Despite the presence of technological trappings such as Chanu's computer, this story's setting seems oddly timeless, these characters playing out roles that might not have changed in hundreds of years. It's therefore a shock when everybody's attention is riveted, one day, to the images of those two planes diving into the twin towers; we're abruptly reminded that an entire world has, in fact, been existing outside the confines of Brick Lane.

With that horrific act on American soil, all the dynamics change, of necessity. The young and idealistic Karim becomes more politicized, as do many in the area, as a means of self-defense. The racism that has dogged these people from the beginning now takes on an element of danger, because Westerners now view all Muslims as potential terrorists.

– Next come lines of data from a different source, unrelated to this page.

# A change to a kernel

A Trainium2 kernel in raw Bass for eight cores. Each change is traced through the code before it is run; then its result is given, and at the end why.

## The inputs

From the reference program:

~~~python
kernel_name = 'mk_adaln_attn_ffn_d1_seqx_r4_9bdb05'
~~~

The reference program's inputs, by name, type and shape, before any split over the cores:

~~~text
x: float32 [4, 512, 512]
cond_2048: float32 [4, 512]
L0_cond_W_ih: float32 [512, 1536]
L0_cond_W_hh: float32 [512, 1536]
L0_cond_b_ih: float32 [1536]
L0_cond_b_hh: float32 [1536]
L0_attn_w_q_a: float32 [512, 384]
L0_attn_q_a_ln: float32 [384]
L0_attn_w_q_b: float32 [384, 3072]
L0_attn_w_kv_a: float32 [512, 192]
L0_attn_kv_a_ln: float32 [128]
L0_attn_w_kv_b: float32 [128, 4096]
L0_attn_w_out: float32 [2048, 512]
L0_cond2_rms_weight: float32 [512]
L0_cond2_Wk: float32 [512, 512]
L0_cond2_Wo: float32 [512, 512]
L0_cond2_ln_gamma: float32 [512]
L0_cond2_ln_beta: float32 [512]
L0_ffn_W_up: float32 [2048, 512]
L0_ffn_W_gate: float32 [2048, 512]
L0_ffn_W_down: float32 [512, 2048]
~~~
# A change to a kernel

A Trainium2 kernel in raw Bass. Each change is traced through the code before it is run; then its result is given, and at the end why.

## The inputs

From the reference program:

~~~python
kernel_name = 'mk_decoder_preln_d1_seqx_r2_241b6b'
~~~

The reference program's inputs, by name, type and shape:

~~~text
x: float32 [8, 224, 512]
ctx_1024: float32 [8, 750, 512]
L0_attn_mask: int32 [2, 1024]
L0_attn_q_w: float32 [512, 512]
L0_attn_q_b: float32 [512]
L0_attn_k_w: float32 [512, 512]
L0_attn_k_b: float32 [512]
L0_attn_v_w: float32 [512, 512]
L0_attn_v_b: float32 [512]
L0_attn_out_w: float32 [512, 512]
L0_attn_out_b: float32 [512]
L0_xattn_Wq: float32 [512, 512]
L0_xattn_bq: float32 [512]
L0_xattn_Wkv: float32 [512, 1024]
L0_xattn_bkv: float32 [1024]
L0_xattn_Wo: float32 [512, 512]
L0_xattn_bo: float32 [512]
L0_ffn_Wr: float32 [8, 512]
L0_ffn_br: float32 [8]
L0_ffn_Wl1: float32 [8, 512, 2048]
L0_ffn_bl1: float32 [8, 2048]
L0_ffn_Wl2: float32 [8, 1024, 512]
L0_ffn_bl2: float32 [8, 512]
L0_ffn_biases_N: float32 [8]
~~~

It's intriguing that so much takes place in a film that feels so isolated. Credit Chatterjee, who delivers such a finely shaded performance as an adult finally allowed — or, perhaps more correctly, who finally allows herself — to perceive and slowly, then with growing excitement, embrace the wider world with the giddy wonder of a child.

This is an empowerment saga, and a very moving one; at the same time, it's a cautionary tale about cultural and gender limitations, and the dangers of making judgments. Chanu, for all his male-centered arrogance, is a pathetic creature; Kaushik portrays this man as progressively less able to control his own destiny, let alone that of his wife and daughters.

He's a man at least a century out of his comfort zone; with his naive belief that people will admire his reliance on "great books," he sounds more like somebody who would have embraced the era of the British Raj.

Nazneen and Chanu's lives chart oddly conflicting paths: The more she learns about herself, and the world around her, the happier she becomes. Conversely, the more Chanu is confronted by his limitations — the degree to which he cannot fit in with modern British society — the more miserable he becomes.

Eventually, as it must, the very nature of "home" takes on divergent meanings for these two people ... and therein lies the true heart of Brick Lane. Change, like love, can begin with undetectable subtlety, until one day we look around and perceive — and embrace — an enormous depth of feeling.

We spend this entire film waiting for Chatterjee's face to light up with a genuine smile. At that point, finally, we're also able to grin.